Prompt: Set down, word for word, every line of the listing below, starting with the one that contains "-531,7 +540,8 @@" and ending with the final line. Include nothing else.

Data extracts:
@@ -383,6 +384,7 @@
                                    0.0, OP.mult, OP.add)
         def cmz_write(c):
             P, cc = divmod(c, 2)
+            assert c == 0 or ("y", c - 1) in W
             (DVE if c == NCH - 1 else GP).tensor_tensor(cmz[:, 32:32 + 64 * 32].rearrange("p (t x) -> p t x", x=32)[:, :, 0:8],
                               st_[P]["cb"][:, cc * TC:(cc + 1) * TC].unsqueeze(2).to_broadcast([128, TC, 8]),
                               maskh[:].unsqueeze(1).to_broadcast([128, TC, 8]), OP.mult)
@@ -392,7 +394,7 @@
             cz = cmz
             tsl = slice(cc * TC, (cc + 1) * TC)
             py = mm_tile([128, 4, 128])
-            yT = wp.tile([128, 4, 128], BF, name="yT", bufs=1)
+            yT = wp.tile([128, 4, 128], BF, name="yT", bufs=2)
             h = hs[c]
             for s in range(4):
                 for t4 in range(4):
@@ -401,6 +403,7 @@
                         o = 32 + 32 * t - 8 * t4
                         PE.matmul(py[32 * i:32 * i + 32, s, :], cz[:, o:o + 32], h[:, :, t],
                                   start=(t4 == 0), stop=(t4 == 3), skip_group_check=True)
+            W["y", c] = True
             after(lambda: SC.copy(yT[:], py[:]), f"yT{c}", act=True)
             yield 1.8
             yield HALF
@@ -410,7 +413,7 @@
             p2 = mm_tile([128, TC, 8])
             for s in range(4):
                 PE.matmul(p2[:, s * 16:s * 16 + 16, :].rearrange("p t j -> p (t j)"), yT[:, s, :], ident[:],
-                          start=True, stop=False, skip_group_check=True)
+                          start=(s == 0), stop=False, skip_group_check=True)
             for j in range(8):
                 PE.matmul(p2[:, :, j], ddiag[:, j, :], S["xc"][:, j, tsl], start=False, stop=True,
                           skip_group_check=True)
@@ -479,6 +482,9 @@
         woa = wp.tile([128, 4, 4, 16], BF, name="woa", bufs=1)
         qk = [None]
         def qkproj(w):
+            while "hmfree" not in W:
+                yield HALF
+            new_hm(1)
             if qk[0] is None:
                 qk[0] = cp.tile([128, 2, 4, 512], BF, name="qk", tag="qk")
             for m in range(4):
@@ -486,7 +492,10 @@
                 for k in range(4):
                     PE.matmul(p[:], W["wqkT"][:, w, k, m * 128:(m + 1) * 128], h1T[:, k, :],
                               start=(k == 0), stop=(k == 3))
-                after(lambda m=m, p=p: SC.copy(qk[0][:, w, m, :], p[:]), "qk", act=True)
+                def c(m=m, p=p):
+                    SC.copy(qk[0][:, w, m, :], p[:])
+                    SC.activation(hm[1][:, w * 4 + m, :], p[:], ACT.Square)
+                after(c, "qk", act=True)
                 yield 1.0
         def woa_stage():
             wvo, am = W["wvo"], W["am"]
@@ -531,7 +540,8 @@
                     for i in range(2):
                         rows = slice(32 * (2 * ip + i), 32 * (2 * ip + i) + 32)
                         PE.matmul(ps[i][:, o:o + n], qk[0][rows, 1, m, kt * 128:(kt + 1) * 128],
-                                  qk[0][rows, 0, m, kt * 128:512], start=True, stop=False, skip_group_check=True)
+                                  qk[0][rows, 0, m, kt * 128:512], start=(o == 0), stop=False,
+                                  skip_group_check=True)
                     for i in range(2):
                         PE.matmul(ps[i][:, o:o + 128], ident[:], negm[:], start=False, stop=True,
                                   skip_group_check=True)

Output of the exercise:
@@ -531,7 +540,8 @@
                     for i in range(2):
                         rows = slice(32 * (2 * ip + i), 32 * (2 * ip + i) + 32)
                         PE.matmul(ps[i][:, o:o + n], qk[0][rows, 1, m, kt * 128:(kt + 1) * 128],
-                                  qk[0][rows, 0, m, kt * 128:512], start=True, stop=False, skip_group_check=True)
+                                  qk[0][rows, 0, m, kt * 128:512], start=(o == 0), stop=False,
+                                  skip_group_check=True)
                     for i in range(2):
                         PE.matmul(ps[i][:, o:o + 128], ident[:], negm[:], start=False, stop=True,
                                   skip_group_check=True)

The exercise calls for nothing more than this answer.